EXCERPTED DATA |
==========
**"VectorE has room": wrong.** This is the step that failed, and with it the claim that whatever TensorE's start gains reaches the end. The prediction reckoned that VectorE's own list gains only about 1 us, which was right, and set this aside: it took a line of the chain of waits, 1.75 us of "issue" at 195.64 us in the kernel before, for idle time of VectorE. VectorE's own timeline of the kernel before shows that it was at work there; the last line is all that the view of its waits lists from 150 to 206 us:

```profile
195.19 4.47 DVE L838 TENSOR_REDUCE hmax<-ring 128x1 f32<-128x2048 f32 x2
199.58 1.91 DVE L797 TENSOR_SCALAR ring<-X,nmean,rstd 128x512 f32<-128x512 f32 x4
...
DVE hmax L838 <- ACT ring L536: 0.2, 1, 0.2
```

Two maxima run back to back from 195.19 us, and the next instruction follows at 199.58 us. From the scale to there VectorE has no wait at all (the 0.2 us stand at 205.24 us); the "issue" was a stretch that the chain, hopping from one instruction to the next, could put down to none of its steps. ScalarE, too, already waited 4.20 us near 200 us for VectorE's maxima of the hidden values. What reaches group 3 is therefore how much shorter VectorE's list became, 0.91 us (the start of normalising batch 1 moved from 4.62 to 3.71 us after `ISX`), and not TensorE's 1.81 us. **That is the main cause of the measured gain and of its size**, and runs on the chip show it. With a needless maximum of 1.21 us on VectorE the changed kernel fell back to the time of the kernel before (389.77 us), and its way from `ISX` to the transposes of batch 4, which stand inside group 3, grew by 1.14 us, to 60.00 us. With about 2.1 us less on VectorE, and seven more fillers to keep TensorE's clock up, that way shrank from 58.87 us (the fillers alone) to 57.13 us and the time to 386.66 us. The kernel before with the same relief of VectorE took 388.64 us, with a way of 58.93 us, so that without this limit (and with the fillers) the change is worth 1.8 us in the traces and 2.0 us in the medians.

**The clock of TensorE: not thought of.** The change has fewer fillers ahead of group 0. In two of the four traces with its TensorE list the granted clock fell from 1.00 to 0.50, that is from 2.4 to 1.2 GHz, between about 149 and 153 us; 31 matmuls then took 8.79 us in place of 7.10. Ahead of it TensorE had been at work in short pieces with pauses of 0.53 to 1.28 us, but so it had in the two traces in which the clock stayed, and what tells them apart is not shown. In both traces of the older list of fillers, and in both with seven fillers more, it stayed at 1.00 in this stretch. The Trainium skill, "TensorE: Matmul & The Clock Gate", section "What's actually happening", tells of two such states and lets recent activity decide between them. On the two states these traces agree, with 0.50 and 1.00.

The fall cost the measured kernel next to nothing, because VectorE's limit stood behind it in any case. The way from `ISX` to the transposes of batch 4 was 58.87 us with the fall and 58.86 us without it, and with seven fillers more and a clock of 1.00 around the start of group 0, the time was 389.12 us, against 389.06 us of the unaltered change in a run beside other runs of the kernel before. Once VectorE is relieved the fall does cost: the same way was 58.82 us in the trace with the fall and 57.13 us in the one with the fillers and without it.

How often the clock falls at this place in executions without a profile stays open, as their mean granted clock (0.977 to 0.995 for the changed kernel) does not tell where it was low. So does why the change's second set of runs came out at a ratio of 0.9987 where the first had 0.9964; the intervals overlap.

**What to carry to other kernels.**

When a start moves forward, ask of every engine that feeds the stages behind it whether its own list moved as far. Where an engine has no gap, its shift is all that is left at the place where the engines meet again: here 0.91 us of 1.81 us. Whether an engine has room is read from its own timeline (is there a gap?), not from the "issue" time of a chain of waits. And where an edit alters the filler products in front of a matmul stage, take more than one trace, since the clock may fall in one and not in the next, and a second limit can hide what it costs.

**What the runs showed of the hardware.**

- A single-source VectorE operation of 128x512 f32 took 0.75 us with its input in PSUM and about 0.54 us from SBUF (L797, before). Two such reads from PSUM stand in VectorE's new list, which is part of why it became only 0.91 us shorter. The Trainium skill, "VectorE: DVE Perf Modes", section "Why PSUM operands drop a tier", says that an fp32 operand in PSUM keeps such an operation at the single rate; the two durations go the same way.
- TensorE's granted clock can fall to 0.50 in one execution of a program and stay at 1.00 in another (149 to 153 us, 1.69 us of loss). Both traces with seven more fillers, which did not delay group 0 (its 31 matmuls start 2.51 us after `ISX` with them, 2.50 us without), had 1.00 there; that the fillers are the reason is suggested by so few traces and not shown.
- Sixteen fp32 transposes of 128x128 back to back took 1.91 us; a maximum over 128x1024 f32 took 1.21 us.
==========
YOUR INSTRUCTIONS |
Could you set down, word for word, only the lines above from the line with "of the hardware.**" to the line with "- A single-source", including both?

TASK OUTPUT |
**What the runs showed of the hardware.**

- A single-source VectorE operation of 128x512 f32 took 0.75 us with its input in PSUM and about 0.54 us from SBUF (L797, before). Two such reads from PSUM stand in VectorE's new list, which is part of why it became only 0.91 us shorter. The Trainium skill, "VectorE: DVE Perf Modes", section "Why PSUM operands drop a tier", says that an fp32 operand in PSUM keeps such an operation at the single rate; the two durations go the same way.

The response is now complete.